BEGIN TASK INPUT

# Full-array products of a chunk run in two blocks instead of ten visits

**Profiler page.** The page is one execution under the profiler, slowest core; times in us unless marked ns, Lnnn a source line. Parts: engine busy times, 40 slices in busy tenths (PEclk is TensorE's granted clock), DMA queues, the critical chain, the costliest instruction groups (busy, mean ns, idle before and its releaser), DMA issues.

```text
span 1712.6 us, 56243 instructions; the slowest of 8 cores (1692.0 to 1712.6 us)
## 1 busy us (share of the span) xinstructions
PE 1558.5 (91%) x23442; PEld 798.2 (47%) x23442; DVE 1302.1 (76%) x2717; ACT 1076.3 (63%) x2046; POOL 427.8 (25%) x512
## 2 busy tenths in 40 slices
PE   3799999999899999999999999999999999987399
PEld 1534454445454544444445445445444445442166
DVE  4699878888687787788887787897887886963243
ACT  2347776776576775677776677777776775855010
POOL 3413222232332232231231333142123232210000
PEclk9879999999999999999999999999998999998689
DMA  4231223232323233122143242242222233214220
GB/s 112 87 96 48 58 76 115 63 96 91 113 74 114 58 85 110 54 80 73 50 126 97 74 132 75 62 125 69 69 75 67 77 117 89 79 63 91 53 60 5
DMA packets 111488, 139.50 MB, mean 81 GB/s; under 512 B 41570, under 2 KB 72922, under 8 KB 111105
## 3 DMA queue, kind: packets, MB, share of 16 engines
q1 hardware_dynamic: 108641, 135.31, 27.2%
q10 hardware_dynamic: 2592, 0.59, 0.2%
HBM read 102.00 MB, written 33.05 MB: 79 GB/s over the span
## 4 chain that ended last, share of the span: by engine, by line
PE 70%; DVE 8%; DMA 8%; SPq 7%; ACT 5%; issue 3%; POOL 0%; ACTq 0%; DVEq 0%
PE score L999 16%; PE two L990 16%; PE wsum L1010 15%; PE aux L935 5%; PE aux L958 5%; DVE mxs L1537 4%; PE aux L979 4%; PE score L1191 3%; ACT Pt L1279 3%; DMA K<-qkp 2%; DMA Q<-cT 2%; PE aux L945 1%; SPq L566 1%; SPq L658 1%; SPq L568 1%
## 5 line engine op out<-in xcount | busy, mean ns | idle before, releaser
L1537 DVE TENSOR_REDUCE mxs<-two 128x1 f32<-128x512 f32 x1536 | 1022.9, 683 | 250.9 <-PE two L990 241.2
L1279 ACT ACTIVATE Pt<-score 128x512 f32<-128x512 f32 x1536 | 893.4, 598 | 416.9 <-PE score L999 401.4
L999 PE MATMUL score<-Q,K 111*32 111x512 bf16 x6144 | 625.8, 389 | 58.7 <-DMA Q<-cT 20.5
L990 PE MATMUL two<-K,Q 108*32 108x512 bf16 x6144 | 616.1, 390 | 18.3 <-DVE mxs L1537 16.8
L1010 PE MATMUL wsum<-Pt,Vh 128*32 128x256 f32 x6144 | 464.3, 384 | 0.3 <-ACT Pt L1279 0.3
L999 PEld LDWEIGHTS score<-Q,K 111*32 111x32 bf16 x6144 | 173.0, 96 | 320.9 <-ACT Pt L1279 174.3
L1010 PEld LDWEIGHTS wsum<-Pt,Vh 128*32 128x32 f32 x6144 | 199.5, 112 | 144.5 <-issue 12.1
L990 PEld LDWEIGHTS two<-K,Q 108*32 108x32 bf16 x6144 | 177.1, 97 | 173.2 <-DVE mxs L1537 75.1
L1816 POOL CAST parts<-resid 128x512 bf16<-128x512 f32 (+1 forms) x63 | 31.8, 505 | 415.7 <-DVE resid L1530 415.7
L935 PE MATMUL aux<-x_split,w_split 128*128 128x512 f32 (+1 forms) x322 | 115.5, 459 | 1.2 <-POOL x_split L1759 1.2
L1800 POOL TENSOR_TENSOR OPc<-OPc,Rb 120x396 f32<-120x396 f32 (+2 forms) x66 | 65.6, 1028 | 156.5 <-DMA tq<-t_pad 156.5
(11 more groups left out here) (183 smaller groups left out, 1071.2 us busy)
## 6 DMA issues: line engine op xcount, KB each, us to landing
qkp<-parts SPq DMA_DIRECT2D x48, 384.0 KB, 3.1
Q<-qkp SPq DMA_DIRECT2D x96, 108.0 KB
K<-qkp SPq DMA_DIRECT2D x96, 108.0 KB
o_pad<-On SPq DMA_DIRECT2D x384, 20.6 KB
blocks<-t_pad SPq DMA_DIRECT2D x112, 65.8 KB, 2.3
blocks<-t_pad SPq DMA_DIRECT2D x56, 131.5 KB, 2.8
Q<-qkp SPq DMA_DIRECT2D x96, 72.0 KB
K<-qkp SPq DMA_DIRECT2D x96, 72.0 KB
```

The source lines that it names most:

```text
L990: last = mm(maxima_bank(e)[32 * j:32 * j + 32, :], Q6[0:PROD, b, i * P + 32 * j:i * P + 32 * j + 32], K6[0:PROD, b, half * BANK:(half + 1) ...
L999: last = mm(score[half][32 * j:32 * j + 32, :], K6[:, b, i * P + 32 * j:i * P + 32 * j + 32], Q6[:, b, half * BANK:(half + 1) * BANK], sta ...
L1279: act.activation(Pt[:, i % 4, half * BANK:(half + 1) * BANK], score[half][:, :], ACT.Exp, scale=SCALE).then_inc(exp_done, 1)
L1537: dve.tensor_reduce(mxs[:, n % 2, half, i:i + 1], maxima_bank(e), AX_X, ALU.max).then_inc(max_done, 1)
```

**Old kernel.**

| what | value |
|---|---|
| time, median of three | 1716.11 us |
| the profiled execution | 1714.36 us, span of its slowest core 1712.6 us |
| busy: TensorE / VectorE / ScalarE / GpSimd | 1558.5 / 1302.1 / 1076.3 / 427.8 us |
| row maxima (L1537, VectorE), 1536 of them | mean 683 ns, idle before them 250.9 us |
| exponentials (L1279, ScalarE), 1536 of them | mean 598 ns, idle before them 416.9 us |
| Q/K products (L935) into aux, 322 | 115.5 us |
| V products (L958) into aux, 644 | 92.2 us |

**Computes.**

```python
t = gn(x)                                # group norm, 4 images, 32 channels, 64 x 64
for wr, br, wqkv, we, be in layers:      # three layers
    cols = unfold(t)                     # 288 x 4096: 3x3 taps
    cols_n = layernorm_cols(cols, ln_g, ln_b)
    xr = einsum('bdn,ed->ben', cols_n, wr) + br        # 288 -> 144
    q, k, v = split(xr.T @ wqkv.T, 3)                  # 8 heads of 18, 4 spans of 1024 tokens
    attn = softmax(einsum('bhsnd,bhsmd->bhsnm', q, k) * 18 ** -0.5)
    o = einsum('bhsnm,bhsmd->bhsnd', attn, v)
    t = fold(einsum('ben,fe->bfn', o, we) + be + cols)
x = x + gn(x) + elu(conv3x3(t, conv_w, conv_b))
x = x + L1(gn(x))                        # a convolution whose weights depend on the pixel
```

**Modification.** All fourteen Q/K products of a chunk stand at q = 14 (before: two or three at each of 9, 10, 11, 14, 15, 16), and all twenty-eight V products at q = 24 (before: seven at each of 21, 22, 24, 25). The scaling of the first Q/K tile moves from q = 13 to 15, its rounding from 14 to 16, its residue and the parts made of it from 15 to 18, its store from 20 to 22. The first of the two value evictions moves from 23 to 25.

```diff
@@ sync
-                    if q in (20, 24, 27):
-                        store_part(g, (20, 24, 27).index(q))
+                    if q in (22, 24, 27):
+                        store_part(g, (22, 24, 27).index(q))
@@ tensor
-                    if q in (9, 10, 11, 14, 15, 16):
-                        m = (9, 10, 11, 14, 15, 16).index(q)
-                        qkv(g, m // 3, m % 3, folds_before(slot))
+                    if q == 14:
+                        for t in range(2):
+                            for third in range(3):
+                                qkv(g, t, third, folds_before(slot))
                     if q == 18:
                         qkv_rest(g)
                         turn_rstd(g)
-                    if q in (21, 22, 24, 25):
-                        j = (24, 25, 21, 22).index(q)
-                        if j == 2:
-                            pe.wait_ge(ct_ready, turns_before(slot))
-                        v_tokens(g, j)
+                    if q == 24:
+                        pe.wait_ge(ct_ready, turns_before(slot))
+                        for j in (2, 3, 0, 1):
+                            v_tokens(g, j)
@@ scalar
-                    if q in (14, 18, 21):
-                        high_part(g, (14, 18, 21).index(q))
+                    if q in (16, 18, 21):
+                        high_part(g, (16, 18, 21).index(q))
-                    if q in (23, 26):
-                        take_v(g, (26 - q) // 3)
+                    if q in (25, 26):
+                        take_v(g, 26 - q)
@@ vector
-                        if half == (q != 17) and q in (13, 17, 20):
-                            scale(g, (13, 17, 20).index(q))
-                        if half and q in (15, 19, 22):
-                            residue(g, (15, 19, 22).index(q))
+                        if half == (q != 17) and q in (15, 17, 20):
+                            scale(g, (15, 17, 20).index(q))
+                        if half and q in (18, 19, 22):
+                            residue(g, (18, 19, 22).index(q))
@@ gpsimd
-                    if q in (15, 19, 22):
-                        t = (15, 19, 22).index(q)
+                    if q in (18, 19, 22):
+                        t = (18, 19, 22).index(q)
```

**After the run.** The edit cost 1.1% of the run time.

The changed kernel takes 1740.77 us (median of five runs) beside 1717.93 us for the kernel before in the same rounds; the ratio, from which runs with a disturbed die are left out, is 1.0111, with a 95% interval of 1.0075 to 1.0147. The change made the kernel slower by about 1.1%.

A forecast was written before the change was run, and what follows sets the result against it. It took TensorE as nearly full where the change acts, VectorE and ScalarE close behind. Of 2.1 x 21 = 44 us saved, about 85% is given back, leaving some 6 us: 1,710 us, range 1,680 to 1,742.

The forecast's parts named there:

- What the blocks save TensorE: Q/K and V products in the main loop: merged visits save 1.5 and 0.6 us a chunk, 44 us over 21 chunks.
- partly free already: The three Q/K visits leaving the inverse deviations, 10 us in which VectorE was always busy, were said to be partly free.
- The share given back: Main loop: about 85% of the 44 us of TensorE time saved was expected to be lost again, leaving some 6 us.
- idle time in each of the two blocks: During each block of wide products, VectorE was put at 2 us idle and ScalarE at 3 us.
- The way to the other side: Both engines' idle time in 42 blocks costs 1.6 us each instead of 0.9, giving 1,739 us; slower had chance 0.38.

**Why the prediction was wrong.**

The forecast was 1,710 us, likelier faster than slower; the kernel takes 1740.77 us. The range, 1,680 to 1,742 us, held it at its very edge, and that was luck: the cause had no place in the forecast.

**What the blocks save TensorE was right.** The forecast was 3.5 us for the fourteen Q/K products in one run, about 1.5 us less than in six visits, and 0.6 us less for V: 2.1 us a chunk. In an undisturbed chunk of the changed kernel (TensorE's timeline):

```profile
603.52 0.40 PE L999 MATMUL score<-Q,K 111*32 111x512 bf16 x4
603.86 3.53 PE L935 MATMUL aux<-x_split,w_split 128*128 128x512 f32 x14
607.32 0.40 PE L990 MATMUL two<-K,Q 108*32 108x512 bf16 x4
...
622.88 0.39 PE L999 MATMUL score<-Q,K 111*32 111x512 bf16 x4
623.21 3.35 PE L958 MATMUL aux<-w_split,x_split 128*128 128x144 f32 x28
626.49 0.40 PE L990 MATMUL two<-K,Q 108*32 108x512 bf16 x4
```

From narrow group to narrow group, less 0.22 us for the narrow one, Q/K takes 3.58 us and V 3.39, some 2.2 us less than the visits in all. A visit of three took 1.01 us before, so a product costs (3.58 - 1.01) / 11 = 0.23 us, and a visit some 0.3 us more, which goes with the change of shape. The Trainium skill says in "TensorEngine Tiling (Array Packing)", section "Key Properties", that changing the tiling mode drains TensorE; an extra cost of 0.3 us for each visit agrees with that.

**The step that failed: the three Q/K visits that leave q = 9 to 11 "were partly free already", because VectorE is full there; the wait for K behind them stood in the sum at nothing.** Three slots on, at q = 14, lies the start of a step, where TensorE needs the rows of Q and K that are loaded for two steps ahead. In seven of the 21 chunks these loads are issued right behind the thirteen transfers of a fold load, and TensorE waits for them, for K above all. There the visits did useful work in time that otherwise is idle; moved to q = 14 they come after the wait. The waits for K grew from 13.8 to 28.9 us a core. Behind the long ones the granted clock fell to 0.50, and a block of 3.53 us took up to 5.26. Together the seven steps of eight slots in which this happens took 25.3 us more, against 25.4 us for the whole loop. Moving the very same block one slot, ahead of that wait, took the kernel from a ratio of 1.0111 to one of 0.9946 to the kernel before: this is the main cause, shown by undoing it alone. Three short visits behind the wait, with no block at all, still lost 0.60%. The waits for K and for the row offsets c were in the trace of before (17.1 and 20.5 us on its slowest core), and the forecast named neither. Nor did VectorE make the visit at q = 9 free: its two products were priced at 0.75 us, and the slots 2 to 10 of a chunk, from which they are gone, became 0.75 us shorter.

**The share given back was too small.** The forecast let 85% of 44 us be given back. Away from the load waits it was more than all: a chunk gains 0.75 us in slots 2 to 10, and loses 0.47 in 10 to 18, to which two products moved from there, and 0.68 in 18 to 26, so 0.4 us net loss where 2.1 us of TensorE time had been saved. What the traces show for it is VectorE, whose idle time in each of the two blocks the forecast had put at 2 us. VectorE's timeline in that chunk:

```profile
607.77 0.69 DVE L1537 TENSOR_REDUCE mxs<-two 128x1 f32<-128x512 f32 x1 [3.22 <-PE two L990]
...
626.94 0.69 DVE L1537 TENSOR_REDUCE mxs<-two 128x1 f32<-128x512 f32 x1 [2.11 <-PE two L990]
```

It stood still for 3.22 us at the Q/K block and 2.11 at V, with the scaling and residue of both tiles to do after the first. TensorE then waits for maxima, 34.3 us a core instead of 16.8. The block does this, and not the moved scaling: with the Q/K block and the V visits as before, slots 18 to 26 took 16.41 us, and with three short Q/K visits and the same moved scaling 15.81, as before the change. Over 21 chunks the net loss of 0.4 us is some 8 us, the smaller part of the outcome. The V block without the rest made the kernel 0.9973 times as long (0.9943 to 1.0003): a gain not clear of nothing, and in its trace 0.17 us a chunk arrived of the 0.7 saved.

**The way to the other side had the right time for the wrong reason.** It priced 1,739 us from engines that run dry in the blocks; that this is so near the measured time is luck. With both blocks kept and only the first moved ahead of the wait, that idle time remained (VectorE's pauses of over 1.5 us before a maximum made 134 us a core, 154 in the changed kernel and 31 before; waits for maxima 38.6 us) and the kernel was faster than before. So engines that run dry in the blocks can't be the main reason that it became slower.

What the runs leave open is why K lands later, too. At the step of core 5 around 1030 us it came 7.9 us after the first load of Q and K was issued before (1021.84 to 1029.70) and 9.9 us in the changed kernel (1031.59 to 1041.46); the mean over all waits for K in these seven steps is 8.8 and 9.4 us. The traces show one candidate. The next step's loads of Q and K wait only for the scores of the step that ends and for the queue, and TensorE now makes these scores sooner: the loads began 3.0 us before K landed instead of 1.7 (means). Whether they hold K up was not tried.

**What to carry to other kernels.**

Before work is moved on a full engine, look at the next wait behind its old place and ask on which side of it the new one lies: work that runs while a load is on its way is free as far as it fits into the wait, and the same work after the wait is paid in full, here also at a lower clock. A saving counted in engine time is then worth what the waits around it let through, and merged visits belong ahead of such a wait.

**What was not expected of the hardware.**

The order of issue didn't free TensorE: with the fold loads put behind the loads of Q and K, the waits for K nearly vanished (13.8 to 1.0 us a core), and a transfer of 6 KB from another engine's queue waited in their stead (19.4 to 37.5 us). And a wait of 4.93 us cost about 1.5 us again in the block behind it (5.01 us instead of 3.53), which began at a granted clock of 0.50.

END TASK INPUT

In the entries above, some lines hold the string "einsum". Copy each of them.

TASK OUTPUT
    xr = einsum('bdn,ed->ben', cols_n, wr) + br        # 288 -> 144
    attn = softmax(einsum('bhsnd,bhsmd->bhsnm', q, k) * 18 ** -0.5)
    o = einsum('bhsnm,bhsmd->bhsnd', attn, v)
    t = fold(einsum('ben,fe->bfn', o, we) + be + cols)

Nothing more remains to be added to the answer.